The swiftness of the current, the power with which the fish took off in the opposite direction, and the speed we were making all put pressure on my reel, which was screaming.

“I like my beer real cold, Bill,” I said; he was reeling in fast to avoid a tangle.

“You’ve got to get it in the boat first.” He laughed. “This river must be full of schoolies.”

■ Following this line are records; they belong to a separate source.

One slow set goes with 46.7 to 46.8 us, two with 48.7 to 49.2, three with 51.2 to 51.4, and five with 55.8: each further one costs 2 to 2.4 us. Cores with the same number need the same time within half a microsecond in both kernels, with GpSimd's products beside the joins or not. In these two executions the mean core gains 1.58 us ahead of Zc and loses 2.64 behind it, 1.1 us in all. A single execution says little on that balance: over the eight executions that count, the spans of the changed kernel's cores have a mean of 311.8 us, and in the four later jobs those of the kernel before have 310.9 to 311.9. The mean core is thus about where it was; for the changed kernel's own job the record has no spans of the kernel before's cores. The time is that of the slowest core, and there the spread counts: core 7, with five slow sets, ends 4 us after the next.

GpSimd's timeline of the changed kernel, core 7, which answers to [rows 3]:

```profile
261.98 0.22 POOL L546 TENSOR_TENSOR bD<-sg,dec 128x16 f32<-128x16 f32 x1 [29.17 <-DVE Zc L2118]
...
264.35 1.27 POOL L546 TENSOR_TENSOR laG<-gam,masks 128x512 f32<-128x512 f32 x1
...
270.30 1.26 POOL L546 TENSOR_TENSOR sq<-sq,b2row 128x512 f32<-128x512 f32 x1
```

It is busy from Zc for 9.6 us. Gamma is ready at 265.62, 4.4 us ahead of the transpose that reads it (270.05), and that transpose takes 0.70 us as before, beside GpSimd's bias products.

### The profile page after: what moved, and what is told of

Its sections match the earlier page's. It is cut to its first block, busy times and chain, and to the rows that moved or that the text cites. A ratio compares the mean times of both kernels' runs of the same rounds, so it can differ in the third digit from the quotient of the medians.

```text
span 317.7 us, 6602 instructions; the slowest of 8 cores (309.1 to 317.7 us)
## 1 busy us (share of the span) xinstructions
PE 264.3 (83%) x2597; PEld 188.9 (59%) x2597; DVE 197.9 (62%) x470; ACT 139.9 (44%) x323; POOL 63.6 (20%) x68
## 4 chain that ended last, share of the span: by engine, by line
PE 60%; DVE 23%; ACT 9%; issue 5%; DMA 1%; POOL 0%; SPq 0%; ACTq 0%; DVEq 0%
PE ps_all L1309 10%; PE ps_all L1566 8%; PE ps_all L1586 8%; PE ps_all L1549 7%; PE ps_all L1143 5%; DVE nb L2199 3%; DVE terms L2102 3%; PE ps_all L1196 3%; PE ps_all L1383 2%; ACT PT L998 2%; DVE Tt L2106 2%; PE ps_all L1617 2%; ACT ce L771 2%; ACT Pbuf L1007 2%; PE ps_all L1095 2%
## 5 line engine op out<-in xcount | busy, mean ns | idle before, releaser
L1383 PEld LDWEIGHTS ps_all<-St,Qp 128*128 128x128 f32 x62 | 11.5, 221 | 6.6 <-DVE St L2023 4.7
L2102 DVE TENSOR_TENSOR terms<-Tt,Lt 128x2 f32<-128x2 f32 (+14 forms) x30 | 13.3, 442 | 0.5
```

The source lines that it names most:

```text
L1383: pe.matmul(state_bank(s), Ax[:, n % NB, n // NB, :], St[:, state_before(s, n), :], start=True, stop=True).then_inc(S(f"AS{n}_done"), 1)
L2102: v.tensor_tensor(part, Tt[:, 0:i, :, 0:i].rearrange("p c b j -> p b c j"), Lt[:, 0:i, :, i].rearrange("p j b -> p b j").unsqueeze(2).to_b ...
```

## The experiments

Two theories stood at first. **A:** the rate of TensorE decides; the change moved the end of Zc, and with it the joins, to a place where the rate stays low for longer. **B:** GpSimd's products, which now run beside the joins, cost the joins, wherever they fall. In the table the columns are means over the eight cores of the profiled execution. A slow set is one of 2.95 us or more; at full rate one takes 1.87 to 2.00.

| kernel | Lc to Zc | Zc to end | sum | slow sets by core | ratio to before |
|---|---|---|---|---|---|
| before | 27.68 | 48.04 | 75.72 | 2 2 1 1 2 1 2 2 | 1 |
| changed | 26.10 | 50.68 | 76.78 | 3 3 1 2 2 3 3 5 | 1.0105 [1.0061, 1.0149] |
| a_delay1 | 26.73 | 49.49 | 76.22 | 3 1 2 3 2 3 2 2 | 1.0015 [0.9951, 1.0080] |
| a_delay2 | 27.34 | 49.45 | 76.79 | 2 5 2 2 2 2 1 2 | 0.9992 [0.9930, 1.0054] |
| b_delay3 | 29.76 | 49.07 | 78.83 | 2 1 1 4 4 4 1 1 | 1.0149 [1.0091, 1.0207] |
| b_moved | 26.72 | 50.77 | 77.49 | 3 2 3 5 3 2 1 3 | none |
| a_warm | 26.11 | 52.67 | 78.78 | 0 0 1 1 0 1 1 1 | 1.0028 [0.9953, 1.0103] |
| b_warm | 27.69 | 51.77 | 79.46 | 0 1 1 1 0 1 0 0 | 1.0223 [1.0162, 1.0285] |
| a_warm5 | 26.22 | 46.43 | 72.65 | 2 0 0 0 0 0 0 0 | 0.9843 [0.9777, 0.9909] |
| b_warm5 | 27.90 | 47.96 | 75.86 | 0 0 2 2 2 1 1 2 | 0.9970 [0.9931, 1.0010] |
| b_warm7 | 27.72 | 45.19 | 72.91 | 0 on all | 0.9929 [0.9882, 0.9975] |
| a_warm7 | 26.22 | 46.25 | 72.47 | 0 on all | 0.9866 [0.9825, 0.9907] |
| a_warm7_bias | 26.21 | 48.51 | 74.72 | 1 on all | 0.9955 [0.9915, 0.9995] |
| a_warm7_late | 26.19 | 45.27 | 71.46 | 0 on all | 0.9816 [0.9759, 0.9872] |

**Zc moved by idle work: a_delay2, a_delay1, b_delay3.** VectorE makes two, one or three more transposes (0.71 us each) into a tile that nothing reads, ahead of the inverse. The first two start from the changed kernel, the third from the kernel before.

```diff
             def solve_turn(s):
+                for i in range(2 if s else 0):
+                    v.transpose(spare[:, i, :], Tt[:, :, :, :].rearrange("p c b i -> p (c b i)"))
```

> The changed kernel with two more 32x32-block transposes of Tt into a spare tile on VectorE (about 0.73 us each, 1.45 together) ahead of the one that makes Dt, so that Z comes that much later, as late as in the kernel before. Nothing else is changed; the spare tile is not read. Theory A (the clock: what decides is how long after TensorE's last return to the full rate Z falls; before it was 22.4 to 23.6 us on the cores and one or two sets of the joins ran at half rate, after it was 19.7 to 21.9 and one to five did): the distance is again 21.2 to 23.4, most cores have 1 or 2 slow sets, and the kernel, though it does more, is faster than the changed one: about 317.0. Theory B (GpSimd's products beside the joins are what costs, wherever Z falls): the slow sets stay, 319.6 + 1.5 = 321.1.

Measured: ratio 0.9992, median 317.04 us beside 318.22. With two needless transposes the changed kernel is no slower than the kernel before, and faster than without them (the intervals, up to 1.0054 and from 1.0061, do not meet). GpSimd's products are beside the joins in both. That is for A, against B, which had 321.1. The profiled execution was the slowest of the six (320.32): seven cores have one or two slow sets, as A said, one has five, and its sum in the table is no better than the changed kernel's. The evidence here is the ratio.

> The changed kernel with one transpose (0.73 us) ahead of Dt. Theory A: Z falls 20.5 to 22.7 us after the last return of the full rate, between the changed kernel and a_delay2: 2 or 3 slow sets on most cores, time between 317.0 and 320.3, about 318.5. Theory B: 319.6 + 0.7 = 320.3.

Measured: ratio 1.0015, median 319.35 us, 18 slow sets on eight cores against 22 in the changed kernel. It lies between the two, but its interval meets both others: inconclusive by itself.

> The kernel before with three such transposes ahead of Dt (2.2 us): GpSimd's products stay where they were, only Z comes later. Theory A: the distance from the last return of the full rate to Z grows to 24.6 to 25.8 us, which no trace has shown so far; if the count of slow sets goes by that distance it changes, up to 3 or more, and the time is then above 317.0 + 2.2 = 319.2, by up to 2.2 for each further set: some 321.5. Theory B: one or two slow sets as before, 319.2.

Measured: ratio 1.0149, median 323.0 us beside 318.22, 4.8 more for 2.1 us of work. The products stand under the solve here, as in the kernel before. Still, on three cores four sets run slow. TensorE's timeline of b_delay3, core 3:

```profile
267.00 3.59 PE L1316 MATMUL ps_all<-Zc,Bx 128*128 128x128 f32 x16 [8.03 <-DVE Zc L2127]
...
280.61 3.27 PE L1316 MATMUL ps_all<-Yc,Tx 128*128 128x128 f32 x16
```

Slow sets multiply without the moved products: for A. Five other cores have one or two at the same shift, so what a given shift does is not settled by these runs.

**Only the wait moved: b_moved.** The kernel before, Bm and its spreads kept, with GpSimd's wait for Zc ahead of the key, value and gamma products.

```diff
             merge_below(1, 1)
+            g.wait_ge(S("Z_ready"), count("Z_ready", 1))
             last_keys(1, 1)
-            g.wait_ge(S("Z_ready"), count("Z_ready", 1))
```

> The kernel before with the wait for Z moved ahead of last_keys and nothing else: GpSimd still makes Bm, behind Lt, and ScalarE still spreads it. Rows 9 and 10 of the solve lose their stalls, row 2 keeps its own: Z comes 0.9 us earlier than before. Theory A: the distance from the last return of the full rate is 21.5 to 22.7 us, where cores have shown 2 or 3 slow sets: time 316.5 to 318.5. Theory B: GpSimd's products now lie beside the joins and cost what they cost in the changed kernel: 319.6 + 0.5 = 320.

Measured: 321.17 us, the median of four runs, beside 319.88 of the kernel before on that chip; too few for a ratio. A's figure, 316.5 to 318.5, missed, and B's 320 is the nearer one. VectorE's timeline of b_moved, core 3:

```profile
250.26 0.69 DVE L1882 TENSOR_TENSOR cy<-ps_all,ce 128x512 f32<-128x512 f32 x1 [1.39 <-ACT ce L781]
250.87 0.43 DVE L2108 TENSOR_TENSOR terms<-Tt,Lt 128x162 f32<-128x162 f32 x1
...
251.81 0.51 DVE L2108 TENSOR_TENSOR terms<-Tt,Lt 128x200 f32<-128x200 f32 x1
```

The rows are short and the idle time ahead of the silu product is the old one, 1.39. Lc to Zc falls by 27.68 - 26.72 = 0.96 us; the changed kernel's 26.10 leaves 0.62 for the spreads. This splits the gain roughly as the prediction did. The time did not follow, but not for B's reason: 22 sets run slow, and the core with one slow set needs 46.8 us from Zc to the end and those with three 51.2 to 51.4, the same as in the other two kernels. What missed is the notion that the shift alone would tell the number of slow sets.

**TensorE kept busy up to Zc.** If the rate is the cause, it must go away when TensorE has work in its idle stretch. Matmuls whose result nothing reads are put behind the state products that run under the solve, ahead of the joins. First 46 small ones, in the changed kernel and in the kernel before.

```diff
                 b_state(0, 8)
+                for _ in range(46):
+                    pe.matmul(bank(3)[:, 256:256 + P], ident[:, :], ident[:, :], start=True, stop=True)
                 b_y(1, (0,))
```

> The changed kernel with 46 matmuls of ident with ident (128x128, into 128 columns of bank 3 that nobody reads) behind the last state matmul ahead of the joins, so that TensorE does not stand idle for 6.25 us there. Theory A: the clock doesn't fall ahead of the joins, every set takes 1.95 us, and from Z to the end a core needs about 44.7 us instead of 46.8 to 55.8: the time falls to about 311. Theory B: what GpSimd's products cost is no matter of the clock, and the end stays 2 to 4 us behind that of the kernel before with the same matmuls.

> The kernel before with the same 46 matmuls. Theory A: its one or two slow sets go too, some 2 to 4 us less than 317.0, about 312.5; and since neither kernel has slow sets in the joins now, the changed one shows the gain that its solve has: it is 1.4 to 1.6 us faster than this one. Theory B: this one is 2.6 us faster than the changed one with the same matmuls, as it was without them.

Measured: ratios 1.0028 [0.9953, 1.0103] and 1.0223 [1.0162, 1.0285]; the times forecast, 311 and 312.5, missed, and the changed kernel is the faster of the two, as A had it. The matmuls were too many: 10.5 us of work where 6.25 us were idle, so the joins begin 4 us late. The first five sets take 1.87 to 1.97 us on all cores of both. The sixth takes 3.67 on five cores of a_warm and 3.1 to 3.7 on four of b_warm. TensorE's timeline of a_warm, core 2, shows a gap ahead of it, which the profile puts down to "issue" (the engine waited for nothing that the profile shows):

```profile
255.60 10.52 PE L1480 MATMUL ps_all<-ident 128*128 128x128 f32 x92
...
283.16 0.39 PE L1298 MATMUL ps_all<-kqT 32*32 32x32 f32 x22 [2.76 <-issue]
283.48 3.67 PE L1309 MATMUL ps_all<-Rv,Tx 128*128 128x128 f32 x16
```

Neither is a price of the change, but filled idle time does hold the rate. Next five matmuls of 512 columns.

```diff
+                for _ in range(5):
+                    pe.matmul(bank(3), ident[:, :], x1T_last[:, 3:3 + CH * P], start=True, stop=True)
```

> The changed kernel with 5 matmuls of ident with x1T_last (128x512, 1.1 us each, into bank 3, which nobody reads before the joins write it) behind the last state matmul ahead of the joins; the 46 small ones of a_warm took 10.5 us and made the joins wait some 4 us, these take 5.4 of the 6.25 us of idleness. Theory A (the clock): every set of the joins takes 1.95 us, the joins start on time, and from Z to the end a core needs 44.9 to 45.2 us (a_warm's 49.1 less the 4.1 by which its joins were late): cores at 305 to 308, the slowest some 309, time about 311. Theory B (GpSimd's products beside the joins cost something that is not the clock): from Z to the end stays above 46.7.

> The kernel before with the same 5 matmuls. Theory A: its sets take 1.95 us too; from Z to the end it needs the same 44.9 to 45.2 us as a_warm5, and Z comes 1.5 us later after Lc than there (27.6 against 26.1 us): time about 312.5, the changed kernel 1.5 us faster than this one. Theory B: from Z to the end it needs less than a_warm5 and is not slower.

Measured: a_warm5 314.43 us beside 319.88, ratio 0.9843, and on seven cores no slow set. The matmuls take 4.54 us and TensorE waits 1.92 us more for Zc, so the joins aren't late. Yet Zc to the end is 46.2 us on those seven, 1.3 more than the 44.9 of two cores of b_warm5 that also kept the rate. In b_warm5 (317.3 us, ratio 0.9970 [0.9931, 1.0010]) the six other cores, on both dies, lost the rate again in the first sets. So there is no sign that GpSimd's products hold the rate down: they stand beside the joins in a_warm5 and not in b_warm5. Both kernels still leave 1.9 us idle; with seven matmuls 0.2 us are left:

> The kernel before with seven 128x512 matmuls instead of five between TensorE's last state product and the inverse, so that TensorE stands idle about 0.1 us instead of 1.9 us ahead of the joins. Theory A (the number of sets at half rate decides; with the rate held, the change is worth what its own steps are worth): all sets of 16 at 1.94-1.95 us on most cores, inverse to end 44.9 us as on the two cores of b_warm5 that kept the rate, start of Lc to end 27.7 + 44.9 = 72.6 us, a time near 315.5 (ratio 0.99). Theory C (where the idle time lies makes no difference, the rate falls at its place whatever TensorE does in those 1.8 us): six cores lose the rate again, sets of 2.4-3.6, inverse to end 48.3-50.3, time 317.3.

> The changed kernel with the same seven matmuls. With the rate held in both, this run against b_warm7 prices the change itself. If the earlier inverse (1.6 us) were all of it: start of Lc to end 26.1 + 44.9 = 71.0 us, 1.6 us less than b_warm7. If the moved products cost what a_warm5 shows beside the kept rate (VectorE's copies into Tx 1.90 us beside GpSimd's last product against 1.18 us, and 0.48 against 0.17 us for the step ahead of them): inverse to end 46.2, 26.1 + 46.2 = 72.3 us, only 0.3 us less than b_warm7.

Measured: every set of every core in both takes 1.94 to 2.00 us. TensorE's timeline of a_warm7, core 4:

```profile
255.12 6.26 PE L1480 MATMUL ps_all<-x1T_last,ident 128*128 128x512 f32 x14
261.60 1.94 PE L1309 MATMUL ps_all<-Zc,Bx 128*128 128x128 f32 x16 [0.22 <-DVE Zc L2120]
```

This first fish was dogged; it made use of the current, too — was, in fact, fifty yards below us before Bill managed to coast the Whaler onto a mussel shoal, where he held it steady with an oar. Not one yard of the way back upriver did the fish yield without fighting. When at last it came to the surface, it was no monster, just twenty inches, silvery in the water from the sun on its scales, my streamer fly secure in the corner of its jaw.

“I’ll be damned!” Bill exclaimed. “I was sure it was bigger than that.”

On the next four runs of the Whaler across, above the same red buoy, I took a striper each time. Bill drew a blank.

“What goes on here?” he fumed. “What are you doing that I’m not?”

“Let’s swap rods for a spell,” I suggested.

What Bill had never suspected was that his floating line was dragging too close to the surface. Now, with my rod and my sunken line, he got his first strike.

“Well! That’s more like it.” He beamed.

“You’ve been fishing a dry line until now,” I said. “You’ve got to get down a few feet before these fish will take.”

After a can of cold beer I left Bill and the Whaler and waded waist deep across the sand bars and black-looking mussel flats in the half-light of a flaming sunset. All about me the bay was coming to life with hungry stripers chopping through frightened schools of small bait fishes. Overhead the gulls and neat-bodied terns, with black-tipped wings and black-marked heads, wheeled and screamed and dived with folded wings for bits of torn flesh and crippled fish drifting away from the slaughter. I could hear the broad tails splashing, the brooklike rippling of the bait schools frantically foaming the surface in useless maneuvers. All the while the birds, screaming ever louder, fought among themselves for tidbits.

When I came back to the boat, the rods were stowed. The Whaler strained against the Merrimack’s surge. Time to return.

That evening we split and cleaned our catch and prepared the stuffing (bread crumbs, melted butter, touch of oregano, dash of Worcestershire, finely diced onion, salt and pepper). They baked succulently in the juices, and there was time to make chowder with the heads. For the chowder I used a recipe from Archie Post, my old friend from Vermont University, and master of the dry fly on Maine’s West Branch. It goes like this:

Cook six strips of bacon in a pot until crisp; add a cup of chopped onions and fry until they turn gold; add diced potatoes and enough water to cover. Simmer until potatoes are nearly cooked.

In another pot, cover six striper heads with water. Add one big tablespoon of wet mustard and stir well. Add oregano and Worcestershire sauce, salt and pepper. Both pots will be ready about the same time. Combine the contents. Add one cup of dry sherry. Stir in lightly, briefly. Add one pint of milk and a half pint of cream. Maintain heat until chowder is piping hot, but do not boil. Ambrosia.